Tiny $25 Spectrometer Aims To Identify Materials With Ease

Reflectance spectrometers work on a simple principle: different things reflect different wavelengths in different amounts, and because similar materials do this similarly, the measurements can be used as a kind of fingerprint or signature. By measuring how much of which wavelengths get absorbed or reflected by a thing and comparing to other signatures, it’s possible to identify what that thing is made of. This process depends heavily on how accurately measurements can be made, so the sensors are an important part.

[Kris Winer] aims to make this happen with the Compact, $25 Spectrometer entry for The 2018 Hackaday Prize. The project takes advantage of smaller and smarter spectral sensors to fit the essential bits onto a PCB that’s less than an inch square. If the sensors do the job as expected then that’s a big part of the functionality of a reflectance spectrometer contained in a PCB less than an inch square and under $25; definitely a feat we’re happy to see.

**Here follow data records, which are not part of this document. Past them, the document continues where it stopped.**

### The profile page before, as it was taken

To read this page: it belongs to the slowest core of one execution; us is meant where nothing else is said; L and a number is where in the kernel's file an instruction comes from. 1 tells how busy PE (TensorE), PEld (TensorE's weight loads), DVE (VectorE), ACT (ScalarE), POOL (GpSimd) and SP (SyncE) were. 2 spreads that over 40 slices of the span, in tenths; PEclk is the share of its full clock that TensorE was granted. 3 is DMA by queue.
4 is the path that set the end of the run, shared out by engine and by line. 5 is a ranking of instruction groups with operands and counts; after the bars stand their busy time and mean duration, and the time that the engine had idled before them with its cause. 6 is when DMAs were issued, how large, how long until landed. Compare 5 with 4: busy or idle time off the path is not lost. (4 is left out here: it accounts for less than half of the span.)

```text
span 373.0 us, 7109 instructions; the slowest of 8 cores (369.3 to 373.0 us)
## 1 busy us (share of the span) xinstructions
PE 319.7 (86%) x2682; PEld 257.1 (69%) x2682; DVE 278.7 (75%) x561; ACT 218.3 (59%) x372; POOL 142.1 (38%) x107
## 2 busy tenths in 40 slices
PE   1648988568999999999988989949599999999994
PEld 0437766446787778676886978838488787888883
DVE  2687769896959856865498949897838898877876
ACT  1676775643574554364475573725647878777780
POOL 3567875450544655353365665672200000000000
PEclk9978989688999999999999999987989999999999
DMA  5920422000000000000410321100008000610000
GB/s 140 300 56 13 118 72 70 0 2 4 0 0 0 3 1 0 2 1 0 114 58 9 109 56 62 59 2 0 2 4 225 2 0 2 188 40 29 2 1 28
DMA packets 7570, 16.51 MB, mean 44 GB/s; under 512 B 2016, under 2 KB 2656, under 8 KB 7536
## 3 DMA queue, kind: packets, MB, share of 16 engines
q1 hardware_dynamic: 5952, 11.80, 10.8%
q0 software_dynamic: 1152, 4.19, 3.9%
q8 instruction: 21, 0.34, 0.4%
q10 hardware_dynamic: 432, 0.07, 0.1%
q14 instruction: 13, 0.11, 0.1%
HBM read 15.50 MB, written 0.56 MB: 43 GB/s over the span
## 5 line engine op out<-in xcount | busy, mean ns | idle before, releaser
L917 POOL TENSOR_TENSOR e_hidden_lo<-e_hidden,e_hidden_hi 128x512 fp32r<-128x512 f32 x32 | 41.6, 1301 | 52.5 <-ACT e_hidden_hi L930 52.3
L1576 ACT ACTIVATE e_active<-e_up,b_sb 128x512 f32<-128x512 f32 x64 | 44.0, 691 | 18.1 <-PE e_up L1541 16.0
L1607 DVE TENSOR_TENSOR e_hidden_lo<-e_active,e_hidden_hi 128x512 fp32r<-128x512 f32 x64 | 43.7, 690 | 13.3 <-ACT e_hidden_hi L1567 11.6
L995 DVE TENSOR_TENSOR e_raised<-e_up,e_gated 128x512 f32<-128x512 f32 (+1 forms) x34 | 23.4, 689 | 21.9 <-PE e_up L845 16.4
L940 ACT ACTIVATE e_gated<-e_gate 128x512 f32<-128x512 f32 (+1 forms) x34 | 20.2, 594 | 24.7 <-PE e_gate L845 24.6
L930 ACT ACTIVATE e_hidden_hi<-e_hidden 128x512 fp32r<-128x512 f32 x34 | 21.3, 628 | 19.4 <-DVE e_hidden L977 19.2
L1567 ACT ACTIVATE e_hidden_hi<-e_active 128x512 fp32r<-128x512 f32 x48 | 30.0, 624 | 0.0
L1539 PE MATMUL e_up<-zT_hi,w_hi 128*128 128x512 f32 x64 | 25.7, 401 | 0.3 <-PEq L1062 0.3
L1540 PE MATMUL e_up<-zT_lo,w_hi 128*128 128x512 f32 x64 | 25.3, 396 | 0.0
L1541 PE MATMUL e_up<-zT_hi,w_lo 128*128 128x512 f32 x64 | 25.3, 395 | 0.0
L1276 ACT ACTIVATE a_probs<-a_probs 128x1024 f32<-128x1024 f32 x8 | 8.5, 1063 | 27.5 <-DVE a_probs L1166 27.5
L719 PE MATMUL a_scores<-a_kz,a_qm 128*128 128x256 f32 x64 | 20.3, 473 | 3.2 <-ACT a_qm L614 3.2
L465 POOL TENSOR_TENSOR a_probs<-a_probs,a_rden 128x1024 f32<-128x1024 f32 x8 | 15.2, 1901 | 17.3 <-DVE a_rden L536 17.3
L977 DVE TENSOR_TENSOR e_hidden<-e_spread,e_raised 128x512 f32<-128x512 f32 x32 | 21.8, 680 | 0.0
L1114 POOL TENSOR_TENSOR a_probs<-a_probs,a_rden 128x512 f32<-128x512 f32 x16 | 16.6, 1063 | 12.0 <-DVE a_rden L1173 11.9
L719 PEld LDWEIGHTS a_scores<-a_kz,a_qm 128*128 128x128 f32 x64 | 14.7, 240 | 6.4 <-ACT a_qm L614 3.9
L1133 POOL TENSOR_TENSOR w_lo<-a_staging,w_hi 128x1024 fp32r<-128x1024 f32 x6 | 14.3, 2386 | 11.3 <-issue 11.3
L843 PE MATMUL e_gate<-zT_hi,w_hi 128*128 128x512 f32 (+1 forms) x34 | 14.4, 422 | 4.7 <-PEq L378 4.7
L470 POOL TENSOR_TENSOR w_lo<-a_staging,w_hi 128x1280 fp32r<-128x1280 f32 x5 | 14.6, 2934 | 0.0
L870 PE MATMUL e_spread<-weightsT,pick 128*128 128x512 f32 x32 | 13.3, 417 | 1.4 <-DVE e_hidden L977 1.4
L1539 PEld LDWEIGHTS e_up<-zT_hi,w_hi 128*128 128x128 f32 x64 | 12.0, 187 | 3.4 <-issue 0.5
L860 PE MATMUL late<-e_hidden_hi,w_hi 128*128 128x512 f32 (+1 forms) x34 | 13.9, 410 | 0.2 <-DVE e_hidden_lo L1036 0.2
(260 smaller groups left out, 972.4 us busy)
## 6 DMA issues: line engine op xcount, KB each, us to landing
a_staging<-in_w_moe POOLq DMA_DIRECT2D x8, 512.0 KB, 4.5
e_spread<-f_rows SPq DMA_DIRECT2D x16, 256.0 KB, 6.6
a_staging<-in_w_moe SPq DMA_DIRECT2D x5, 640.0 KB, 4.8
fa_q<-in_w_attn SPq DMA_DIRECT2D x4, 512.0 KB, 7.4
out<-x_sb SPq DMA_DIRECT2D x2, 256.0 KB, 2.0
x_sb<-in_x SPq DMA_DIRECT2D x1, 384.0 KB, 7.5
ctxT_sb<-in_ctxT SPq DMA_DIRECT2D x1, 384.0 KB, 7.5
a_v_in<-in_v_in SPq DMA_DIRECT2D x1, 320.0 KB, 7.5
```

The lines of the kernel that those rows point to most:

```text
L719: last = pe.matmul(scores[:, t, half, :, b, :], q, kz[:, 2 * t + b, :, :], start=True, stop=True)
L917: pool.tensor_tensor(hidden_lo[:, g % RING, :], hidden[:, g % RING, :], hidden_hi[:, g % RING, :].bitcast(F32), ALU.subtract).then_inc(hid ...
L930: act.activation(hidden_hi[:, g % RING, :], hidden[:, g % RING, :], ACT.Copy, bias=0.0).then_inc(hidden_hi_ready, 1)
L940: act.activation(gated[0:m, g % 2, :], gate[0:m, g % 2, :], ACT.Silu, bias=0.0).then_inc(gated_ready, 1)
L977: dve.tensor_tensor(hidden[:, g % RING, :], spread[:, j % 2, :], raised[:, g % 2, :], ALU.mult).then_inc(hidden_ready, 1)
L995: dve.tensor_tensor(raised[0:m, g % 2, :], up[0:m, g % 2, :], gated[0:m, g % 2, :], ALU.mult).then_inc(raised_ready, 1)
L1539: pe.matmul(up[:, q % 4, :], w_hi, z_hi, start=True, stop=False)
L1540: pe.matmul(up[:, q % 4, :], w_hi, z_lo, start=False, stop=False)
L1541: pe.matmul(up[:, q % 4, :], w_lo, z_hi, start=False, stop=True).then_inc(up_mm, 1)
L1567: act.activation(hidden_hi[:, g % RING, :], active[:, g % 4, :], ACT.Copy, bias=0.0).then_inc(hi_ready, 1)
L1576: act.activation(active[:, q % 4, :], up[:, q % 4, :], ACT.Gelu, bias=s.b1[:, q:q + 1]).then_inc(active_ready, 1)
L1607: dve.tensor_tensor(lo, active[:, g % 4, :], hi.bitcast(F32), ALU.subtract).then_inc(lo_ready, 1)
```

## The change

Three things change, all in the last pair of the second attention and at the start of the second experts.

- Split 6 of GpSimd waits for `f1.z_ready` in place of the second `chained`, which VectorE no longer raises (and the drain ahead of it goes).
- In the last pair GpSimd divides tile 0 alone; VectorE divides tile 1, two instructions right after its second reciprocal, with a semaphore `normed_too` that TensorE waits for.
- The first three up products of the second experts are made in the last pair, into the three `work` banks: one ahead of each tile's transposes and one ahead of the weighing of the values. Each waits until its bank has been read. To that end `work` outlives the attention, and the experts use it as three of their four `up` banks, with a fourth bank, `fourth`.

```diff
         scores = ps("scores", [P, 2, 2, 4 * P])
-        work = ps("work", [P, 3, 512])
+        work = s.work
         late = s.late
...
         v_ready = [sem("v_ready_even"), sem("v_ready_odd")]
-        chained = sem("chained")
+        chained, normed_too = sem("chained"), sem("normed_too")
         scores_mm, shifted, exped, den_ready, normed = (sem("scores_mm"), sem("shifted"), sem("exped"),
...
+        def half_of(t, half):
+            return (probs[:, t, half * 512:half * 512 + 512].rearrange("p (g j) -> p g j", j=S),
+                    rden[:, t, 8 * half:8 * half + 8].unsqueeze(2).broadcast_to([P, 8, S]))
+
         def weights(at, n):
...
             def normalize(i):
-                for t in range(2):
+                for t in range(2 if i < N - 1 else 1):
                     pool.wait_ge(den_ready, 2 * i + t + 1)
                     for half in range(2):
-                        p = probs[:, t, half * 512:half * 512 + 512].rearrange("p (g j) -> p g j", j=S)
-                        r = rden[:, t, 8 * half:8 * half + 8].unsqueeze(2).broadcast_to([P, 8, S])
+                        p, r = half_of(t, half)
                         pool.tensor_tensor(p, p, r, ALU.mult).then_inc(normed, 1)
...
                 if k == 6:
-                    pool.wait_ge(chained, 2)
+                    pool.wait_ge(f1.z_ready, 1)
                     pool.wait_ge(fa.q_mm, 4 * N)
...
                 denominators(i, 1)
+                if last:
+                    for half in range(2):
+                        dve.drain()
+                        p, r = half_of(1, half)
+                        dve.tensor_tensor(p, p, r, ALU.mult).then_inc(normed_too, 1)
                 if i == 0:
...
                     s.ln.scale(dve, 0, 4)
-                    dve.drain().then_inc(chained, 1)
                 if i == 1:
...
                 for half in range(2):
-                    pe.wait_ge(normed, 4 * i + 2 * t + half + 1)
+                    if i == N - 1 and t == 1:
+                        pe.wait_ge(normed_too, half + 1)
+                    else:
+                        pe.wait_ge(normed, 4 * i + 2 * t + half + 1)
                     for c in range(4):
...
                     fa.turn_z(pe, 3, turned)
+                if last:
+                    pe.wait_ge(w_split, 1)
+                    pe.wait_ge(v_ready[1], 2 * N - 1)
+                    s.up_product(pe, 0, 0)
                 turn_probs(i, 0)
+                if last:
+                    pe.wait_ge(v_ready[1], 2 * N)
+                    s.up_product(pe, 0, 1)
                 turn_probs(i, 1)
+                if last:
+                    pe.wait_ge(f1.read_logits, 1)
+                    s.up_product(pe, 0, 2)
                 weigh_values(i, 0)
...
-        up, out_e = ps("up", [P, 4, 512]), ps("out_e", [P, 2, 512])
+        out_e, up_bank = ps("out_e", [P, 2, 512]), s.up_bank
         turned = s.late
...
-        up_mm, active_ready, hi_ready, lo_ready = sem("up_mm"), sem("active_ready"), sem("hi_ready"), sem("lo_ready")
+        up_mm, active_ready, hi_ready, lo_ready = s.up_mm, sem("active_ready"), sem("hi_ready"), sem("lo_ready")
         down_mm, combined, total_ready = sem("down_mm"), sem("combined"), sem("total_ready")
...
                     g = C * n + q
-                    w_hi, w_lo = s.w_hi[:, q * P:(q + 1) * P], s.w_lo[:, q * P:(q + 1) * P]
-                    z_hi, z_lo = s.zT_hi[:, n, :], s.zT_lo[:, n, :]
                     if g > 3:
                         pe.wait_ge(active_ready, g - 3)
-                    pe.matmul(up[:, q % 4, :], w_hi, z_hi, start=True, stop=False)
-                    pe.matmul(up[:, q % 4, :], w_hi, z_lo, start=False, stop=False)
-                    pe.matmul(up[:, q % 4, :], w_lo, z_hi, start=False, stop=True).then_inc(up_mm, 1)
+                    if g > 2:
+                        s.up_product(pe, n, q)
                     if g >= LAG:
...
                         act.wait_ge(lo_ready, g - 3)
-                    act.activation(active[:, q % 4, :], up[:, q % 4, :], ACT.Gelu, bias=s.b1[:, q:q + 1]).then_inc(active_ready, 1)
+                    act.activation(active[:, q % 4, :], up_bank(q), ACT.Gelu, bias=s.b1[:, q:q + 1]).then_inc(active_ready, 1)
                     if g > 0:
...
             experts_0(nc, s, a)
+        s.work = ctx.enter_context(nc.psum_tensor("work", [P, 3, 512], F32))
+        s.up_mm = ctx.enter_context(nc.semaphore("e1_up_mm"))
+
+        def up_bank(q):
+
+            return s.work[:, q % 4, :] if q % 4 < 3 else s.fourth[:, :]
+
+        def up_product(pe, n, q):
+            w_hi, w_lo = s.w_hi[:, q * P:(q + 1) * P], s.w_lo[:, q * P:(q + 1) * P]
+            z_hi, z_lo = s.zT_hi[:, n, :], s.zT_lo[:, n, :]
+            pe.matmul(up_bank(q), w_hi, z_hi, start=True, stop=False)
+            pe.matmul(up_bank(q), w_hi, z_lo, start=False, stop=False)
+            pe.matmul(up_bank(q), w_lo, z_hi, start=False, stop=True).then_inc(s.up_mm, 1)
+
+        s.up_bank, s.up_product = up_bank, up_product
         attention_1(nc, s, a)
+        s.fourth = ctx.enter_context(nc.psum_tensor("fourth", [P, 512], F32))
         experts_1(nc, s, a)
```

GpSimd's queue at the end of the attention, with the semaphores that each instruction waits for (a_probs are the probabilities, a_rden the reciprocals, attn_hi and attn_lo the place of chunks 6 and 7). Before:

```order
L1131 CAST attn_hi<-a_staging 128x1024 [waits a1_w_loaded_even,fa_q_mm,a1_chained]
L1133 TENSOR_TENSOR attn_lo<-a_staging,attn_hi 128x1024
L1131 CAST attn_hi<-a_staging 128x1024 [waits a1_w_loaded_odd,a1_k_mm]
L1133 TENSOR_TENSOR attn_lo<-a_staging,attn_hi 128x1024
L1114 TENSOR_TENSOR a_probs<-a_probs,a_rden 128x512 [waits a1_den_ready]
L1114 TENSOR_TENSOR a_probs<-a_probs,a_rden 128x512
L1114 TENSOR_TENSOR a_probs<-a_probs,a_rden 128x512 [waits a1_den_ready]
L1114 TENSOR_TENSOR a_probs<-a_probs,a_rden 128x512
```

59 thoughts on “Tiny $25 Spectrometer Aims To Identify Materials With Ease

  1. “The project takes advantage of smaller and smarter spectral sensors to fit the essential bits onto a PCB that’s less than an inch square. If the sensors do the job as expected then that’s a big part of the functionality of a reflectance spectrometer contained in a PCB less than an inch square and under $25; definitely a feat we’re happy to see.”

    Put those sensors in phones and one will improve citizen science and field medicine.

    1. This process depends heavily on how accurately one can define a library of materials. The best sensor ever is useless without a way to translate the information measured into actual results. How easy is it to extract information that is messy? Meaning it is very rare that you sample only one substance at a time. How well would it handle something as complex as say a muffin or even a drop of blood?

          1. Qualitative, requiring pure sample, or Fourier Transform, Subtractive etc. for Quantitative as well? I”m working on $75 capillary chromatography

      1. Not the person you’re replying to, but I’d guess they are referring to Mass Spectrometry which is different from using reflected light.

        https://en.wikipedia.org/wiki/Mass_spectrometry

        https://en.wikipedia.org/wiki/Photoemission_spectroscopy

        Although as wikipedia notes, “The term mass spectroscope continued to be used even though the direct illumination of a phosphor screen was replaced by indirect measurements with an oscilloscope. The use of the term mass spectroscopy is now discouraged due to the possibility of confusion with light spectroscopy.”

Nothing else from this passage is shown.